Рыбалка была успешной, рыбы было много, хотя почти вся она была с душком, как в прямом, так и в переносном смысле слова. А вот мой отпуск, так же хорошо, как рыбалка, не закончился. Когда пришло время забирать дочь, которую мне пришлось оставить в Вертиевке, откуда меня телеграммой вызвали на работу, Анатолий Дмитриевич, у которого я спросил разрешения на эту поездку, сказал, что это не в его компетенции, нужно обратиться к заместителю начальника штаба, полковнику Шаморкину, к которому мне и пришлось обратиться.

– А какое отношение Вы имеете к дочери? – спросил меня полковник. – У нее что, матери нет? Дополнительный отпуск за свой счет Вы можете взять только в случае смерти близких родственников, и то, если будет заверенная телеграмма.

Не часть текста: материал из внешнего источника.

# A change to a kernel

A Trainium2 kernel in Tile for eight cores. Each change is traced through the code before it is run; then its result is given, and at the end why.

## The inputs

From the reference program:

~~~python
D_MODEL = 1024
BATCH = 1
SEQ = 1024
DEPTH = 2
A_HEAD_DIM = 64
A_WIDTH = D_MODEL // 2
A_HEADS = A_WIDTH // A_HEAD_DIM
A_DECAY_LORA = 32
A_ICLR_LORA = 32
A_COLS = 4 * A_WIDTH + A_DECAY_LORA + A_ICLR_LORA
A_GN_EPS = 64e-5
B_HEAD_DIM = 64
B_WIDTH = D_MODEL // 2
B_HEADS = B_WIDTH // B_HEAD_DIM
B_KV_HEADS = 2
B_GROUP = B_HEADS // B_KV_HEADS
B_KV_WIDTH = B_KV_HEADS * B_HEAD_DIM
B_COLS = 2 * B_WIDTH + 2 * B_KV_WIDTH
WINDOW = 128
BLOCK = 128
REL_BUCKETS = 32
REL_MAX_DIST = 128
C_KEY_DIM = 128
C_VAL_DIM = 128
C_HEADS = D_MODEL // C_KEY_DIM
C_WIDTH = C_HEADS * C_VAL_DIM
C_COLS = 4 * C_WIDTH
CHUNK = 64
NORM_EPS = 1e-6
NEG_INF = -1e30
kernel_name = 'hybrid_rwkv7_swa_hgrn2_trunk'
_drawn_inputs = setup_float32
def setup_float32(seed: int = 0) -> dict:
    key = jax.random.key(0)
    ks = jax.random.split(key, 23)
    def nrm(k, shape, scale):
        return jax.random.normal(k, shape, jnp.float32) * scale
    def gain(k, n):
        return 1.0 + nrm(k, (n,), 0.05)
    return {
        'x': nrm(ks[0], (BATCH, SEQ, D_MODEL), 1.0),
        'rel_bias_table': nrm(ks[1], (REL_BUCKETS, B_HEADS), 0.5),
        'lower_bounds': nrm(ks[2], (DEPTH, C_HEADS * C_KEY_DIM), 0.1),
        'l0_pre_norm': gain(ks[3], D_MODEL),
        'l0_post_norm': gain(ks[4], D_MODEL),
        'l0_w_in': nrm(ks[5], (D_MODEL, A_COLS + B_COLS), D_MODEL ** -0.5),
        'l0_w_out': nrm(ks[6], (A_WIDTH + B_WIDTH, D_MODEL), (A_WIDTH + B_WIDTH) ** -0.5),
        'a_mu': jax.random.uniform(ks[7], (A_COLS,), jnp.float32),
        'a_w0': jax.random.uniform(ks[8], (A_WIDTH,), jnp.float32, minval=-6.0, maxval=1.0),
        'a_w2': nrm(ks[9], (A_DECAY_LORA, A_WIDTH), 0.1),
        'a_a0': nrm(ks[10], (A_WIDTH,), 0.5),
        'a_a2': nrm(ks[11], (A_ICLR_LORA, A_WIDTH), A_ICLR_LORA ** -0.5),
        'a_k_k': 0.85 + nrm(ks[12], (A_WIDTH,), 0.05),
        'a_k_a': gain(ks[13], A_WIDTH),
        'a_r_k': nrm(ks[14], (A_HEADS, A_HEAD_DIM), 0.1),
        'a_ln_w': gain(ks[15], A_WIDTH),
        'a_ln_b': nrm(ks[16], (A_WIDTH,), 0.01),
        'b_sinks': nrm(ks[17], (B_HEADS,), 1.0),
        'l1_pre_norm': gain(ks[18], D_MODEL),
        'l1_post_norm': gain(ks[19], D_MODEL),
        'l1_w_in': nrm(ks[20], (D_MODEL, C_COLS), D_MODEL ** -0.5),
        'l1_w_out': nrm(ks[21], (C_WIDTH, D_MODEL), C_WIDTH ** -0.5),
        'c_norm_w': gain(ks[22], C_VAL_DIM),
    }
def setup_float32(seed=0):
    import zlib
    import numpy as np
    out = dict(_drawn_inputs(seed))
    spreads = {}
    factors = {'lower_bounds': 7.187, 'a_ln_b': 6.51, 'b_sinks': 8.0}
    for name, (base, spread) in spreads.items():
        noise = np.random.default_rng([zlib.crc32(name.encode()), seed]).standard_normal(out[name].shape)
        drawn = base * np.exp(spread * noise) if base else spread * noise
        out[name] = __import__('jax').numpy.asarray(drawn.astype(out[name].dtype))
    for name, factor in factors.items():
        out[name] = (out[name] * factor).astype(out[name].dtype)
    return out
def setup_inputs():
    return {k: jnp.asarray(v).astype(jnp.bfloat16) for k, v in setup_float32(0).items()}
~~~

Жене пришлось брать отпуск за свой счет и ехать за дочерью. Вот такая армейская справедливость, и благодарность за испорченный отпуск.

Второй раз на Ишим я попал летом. В тот год я больше месяца находился в этой дивизии, контролировал реконструкцию узла связи. По выходным работы не велись, и в эти дни мне делать было совершенно нечего. Сходил в палатку, где местный казах торговал пивом, но пиво было отвратительное, теплое и сильно разбавленное. Сделав пару глотков я вернул кружку казаху, сказав, что таким пойлом только свиней поить. Поболтался по городку и вернулся в гостиницу. На рыбалку бы выехать, удочки у меня всегда с собой были, так не на чем. Начальнику связи дивизии и начальнику узла связи служебная машина по штату не положена, а старых моих знакомых Славки и Николая здесь уже не было, Славка уехал на должность начальника связи дивизии в Нижний Тагил, а Николай перевелся служить куда-то на Украину. Все следующие выходные я провалялся в гостинице читая книгу, и мне это окончательно надоело. Решил по поводу рыбалки поговорить с начальником узла связи, Сергеем Ивановичем Горбенко, моим старым знакомым еще по одной из южных бригад, где он тоже был начальником узла связи. При нашей первой встрече, он мне, честно говоря, не понравился, показался высокомерным, барин, как про него говорил Анатолий Дмитриевич. Я тогда приехал к ним в бригаду чтобы помочь настроить аппаратуру каналообразования П-304, которую они самостоятельно не смогли настроить. Чтобы в дальнейшем обеспечить преемственность обучения, я предложил, чтобы на моих занятиях кроме специалистов, которые будут обслуживать аппаратуру, присутствовали еще начальник отделения, старший инженер и начальник узла связи, чтобы тоже имели представление об этой аппаратуре. Я в то время считал, да и сейчас считаю, что командир должен уметь делать все то, что должны делать его непосредственные подчиненные. Но у Горбенко на этот счет были свои представления, отличающиеся от моих.